I happen to be a student in America taking AP Calculus BC, or Calculus II, and recently, I had the following problem:
Determine whether the following integral converges and evaluate it if it does:
$$\int_0^\infty xe^{-x}\ dx$$
And my response:
$\int_0^\infty x^se^{-x}\ dx$ converges absolutely for $\text{Re}(s)>-1$ and $\int_0^\infty x^se^{-x}\ dx=\Gamma(s+1)\stackrel{s\in\mathbb N}=s!$.
Reference: en.wikipedia.org/wiki/Gamma_function
$\int_0^\infty xe^{-x}\ dx=1!=1$
This question happened to show up around the section of integration by parts and improper integrals, and as I used neither, I only got one point on this question for the apparently correct answer.
Of course, I knew this would most likely happen, but as it was, I wasn't particularly worried about getting it right or wrong since the teacher and I both know I am sufficient in my Calculus, but I was wondering what you guys though about this scenario.

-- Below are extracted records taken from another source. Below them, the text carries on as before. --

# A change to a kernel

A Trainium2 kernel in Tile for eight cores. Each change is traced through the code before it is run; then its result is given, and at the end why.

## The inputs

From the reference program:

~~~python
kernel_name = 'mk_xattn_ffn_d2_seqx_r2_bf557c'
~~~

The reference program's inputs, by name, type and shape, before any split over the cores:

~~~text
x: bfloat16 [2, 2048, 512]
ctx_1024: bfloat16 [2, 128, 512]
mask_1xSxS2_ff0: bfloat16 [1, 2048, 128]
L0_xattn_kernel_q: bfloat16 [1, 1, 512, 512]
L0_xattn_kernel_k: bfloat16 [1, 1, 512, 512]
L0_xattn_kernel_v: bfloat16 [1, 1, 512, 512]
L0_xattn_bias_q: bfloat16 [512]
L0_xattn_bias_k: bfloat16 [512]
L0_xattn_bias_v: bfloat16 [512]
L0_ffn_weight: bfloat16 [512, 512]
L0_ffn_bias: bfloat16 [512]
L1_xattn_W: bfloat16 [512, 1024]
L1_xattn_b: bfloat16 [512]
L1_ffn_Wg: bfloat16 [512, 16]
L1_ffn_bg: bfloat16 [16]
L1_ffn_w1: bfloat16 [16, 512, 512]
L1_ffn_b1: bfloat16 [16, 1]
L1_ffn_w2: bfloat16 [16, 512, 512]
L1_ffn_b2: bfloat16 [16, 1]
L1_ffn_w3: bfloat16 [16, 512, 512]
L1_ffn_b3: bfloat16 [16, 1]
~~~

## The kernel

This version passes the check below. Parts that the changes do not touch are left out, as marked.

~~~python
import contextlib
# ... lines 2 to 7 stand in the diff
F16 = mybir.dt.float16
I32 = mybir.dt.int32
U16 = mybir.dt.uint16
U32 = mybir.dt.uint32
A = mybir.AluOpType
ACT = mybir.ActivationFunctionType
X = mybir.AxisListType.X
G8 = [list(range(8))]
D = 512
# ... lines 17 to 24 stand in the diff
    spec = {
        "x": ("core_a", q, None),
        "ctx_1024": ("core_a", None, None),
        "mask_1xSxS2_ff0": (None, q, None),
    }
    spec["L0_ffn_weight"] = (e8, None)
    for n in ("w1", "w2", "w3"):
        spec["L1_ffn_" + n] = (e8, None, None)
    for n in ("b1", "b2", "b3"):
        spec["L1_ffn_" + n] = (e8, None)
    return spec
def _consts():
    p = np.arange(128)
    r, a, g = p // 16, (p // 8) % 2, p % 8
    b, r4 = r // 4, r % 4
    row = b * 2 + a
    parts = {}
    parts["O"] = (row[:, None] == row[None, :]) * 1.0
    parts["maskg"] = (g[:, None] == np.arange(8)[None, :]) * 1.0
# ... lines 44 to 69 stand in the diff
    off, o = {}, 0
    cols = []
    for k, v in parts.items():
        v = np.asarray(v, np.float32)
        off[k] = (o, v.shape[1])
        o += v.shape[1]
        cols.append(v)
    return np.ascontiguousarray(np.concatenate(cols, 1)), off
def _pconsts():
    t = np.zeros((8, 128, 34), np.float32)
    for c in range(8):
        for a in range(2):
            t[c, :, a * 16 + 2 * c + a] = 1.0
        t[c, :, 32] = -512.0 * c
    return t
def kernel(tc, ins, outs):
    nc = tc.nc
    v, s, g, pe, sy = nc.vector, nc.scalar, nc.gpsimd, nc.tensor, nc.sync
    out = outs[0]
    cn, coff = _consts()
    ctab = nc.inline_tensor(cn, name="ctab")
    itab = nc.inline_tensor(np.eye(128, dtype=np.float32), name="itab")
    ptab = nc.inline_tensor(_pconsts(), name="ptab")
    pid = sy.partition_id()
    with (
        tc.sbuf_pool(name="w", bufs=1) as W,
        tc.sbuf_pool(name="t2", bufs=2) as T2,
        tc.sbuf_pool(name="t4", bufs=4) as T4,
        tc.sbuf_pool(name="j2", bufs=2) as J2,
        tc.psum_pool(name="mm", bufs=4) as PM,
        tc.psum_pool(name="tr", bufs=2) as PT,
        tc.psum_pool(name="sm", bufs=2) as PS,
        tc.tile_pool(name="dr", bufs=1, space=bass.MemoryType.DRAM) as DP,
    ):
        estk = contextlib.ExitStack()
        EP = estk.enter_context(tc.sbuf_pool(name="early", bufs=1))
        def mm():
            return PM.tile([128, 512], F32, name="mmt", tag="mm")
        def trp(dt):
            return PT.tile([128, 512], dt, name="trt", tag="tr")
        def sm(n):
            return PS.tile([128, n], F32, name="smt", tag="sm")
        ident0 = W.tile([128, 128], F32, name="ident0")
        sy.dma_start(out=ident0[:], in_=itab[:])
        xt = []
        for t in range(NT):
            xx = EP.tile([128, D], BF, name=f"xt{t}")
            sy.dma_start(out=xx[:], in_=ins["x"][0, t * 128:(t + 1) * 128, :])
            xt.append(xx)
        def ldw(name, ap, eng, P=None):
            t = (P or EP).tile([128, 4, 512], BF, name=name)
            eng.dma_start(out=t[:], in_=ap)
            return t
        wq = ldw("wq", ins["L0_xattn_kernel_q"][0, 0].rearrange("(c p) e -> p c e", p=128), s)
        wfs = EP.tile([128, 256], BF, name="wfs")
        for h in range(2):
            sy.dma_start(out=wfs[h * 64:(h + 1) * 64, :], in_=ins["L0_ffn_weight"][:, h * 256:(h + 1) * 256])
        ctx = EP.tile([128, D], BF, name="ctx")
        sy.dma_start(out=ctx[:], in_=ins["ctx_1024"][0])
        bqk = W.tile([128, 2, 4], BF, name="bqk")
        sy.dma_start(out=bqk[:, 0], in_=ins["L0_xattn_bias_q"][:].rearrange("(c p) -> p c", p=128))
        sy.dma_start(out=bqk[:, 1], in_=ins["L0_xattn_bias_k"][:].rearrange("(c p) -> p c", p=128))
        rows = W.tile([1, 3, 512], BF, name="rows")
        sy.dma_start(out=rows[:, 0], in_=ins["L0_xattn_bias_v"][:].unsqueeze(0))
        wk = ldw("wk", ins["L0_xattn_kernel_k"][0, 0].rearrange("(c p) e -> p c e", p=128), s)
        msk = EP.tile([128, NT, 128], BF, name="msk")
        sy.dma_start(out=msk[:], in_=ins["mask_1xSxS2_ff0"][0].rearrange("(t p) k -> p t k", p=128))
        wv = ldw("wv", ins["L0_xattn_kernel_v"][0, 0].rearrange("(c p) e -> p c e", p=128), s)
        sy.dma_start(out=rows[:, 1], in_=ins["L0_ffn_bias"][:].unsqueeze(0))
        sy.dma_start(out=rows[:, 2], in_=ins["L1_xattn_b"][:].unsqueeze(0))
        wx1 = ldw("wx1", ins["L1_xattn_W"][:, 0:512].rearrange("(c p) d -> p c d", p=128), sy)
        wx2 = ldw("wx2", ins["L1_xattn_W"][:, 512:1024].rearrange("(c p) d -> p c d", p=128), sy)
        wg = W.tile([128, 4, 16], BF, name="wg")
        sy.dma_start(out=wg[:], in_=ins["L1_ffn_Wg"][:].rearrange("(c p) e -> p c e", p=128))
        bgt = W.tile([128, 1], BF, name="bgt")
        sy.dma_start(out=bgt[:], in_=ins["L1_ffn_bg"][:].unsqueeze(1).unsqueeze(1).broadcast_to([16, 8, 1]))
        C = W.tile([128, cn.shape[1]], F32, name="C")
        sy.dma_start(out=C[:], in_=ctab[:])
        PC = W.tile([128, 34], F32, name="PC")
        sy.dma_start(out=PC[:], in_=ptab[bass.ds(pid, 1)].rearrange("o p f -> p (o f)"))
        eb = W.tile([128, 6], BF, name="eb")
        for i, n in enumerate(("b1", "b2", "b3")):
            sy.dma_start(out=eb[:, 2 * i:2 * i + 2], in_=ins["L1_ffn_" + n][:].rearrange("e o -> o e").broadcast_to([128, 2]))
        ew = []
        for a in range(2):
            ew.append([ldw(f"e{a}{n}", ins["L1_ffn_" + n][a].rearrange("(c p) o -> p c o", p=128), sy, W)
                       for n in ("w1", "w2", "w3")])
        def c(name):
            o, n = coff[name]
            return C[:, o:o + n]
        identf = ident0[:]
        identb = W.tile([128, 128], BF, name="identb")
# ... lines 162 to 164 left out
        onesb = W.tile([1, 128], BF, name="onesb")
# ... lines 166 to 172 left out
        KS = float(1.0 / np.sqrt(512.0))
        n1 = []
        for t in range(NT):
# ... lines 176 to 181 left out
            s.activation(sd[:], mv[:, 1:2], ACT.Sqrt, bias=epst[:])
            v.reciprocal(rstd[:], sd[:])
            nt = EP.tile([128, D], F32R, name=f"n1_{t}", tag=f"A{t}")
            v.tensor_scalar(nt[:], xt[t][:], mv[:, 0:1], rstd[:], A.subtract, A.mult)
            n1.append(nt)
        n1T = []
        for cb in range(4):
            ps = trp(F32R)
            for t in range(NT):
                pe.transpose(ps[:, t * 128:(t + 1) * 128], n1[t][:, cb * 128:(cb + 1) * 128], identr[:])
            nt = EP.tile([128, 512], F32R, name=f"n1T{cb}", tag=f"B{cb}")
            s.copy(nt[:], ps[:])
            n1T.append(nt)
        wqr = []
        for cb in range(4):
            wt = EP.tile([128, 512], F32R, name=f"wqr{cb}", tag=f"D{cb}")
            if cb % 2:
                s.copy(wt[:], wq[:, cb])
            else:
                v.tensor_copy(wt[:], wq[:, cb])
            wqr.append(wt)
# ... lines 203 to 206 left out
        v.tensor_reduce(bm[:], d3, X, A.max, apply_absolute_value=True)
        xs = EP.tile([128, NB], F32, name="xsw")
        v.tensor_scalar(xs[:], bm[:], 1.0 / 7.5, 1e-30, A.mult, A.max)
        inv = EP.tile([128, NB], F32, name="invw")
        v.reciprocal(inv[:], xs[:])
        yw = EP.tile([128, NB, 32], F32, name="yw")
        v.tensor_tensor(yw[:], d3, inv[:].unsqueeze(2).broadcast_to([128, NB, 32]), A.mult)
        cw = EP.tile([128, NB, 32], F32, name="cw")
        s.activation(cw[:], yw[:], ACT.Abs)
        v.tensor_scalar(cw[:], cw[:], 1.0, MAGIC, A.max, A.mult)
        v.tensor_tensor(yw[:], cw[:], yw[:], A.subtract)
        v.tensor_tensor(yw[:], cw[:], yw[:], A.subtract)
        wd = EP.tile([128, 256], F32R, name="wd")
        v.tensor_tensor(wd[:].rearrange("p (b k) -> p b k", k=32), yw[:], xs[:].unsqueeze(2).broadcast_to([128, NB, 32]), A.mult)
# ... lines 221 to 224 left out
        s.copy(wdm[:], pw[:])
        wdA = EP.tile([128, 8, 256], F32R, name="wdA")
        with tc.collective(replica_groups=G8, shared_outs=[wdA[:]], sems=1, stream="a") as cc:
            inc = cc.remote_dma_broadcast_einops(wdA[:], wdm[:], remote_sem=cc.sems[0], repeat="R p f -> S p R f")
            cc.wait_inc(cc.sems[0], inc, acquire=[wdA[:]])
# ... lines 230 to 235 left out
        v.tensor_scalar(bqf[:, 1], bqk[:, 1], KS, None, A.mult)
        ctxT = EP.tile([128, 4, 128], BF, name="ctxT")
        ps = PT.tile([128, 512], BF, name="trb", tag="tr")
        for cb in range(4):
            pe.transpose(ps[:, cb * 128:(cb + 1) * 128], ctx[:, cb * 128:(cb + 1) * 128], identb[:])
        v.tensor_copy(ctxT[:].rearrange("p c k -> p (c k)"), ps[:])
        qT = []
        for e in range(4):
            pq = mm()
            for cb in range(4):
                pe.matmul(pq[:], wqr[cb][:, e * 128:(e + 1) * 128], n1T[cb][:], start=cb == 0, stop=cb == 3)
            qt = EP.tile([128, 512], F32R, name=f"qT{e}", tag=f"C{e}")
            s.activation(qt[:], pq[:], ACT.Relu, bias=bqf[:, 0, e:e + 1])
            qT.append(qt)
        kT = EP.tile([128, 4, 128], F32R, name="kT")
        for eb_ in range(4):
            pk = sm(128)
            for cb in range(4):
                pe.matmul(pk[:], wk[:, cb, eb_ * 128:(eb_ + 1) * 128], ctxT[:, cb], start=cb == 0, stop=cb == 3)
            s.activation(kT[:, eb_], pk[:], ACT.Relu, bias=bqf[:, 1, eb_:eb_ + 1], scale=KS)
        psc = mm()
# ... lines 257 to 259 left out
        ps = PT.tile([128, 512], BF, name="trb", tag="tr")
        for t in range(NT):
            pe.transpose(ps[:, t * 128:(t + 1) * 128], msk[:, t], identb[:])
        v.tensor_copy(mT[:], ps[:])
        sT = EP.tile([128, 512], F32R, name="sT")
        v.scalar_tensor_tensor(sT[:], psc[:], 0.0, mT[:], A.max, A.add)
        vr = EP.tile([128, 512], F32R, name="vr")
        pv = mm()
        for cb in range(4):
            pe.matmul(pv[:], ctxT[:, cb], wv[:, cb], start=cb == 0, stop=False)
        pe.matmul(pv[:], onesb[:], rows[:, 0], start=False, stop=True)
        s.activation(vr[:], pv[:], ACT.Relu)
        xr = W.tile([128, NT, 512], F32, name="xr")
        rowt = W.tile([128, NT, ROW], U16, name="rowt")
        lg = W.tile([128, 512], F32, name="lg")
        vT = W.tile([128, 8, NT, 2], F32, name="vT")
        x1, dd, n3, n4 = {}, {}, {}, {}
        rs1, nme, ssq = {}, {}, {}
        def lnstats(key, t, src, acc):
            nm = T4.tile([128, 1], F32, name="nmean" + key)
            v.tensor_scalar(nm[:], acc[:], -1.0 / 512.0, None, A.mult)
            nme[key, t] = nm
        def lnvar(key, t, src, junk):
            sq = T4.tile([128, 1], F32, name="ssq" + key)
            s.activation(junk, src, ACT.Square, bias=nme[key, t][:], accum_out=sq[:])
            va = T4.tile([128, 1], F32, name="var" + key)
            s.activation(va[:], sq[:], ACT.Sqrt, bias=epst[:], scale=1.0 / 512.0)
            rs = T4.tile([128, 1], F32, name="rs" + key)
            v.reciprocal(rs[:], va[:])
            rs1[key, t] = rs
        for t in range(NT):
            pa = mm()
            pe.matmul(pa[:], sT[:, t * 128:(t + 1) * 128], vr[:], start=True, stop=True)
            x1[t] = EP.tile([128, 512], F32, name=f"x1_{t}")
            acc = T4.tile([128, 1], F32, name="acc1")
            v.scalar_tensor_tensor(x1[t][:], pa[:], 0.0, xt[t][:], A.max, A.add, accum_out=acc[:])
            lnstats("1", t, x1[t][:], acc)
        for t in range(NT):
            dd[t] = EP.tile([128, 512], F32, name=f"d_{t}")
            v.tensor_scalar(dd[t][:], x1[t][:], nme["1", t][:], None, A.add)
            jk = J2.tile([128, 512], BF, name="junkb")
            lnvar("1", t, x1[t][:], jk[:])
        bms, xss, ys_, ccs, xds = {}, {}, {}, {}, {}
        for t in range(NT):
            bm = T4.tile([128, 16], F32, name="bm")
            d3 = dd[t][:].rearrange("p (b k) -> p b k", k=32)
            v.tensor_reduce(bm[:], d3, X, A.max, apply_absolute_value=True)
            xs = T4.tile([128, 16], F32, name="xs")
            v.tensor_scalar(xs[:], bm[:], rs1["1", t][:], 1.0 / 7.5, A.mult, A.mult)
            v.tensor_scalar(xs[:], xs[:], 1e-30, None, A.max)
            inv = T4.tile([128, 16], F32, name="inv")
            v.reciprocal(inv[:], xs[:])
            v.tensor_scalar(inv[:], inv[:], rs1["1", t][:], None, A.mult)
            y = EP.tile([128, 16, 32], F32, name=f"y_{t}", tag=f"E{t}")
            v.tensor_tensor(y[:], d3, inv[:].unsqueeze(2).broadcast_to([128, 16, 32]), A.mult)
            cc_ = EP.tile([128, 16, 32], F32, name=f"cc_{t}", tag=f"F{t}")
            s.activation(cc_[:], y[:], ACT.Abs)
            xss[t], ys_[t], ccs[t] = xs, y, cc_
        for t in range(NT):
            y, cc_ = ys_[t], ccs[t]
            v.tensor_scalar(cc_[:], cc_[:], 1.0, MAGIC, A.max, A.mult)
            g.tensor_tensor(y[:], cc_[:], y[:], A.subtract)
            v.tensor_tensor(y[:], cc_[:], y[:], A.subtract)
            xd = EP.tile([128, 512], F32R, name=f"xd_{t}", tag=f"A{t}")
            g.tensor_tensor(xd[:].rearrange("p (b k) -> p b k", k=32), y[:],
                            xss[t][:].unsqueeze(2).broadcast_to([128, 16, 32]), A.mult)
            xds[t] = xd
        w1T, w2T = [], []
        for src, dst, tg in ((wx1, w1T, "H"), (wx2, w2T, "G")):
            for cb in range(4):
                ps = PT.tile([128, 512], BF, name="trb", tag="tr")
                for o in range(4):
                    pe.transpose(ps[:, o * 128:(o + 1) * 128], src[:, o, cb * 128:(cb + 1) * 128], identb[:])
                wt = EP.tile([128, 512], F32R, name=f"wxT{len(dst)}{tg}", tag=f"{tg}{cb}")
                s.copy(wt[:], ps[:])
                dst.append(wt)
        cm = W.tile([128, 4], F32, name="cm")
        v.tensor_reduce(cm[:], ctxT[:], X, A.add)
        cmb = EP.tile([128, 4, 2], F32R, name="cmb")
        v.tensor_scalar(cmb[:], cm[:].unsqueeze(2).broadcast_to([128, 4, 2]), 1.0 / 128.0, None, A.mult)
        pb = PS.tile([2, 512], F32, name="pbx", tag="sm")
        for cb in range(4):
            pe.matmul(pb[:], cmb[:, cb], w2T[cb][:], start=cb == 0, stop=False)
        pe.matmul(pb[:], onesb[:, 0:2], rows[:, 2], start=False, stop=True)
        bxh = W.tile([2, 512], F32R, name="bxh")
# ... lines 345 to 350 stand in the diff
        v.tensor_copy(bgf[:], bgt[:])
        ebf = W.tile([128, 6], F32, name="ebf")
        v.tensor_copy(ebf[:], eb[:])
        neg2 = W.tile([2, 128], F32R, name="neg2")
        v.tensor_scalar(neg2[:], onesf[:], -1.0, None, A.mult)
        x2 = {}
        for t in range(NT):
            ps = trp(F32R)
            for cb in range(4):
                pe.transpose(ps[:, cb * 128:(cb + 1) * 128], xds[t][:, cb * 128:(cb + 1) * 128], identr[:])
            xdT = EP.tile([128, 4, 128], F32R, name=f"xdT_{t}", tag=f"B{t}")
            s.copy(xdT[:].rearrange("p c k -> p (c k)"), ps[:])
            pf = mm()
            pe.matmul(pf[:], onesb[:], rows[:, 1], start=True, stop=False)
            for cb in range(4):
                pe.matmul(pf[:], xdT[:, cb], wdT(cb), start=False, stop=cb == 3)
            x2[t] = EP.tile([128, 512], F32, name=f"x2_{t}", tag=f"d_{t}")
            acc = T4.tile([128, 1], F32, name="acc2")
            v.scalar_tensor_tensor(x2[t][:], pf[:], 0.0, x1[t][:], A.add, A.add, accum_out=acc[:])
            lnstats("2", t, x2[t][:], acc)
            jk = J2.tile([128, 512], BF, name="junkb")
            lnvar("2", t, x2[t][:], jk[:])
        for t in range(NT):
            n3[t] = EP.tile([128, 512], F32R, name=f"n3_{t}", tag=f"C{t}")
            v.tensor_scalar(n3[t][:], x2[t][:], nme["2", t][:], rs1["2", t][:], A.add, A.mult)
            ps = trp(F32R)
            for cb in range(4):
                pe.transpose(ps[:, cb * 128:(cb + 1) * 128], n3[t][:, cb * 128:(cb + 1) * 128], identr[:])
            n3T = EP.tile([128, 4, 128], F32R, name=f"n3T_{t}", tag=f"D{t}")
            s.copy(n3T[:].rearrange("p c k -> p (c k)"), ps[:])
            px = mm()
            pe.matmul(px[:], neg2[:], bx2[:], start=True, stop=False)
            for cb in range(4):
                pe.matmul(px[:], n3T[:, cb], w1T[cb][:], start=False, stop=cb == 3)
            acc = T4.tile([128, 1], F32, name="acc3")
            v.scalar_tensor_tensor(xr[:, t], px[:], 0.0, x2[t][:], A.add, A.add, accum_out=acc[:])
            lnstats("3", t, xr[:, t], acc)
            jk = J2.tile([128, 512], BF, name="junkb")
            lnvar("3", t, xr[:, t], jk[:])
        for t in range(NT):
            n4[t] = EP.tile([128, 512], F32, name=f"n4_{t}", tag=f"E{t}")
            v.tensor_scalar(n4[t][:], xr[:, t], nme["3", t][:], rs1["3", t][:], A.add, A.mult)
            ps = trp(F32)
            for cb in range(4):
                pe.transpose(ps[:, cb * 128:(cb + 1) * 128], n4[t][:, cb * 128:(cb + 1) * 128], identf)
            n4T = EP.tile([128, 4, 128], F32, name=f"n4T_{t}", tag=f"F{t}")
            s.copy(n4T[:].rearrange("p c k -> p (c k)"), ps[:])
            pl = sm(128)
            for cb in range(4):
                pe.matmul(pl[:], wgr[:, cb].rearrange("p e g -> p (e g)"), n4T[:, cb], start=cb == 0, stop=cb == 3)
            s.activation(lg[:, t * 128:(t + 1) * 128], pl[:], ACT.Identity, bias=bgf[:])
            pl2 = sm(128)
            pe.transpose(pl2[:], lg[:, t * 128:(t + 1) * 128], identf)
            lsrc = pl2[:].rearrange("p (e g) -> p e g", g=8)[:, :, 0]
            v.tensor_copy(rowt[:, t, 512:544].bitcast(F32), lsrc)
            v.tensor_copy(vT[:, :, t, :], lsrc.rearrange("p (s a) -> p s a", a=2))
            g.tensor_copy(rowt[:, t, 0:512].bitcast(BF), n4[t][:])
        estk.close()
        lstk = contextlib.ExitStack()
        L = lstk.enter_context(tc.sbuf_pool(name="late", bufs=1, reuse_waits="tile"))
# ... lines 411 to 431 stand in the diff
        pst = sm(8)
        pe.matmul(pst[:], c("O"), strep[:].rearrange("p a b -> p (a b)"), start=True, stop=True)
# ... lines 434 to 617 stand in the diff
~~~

The question is basically that an integral like this is "well-known" to me, and though I know the rubric like the back of my hand, I wonder what stance something well-known has when looking at a problem, like whether or not introducing special functions far beyond the scope of the course could/should be reasonable.
Indeed, as some more context, I am in the class only for credits and GPA and such, and I passed a mock final exam with flying colors.
For example, I post answers like this one all the time on MSE, so something like the above is fairly elementary for me.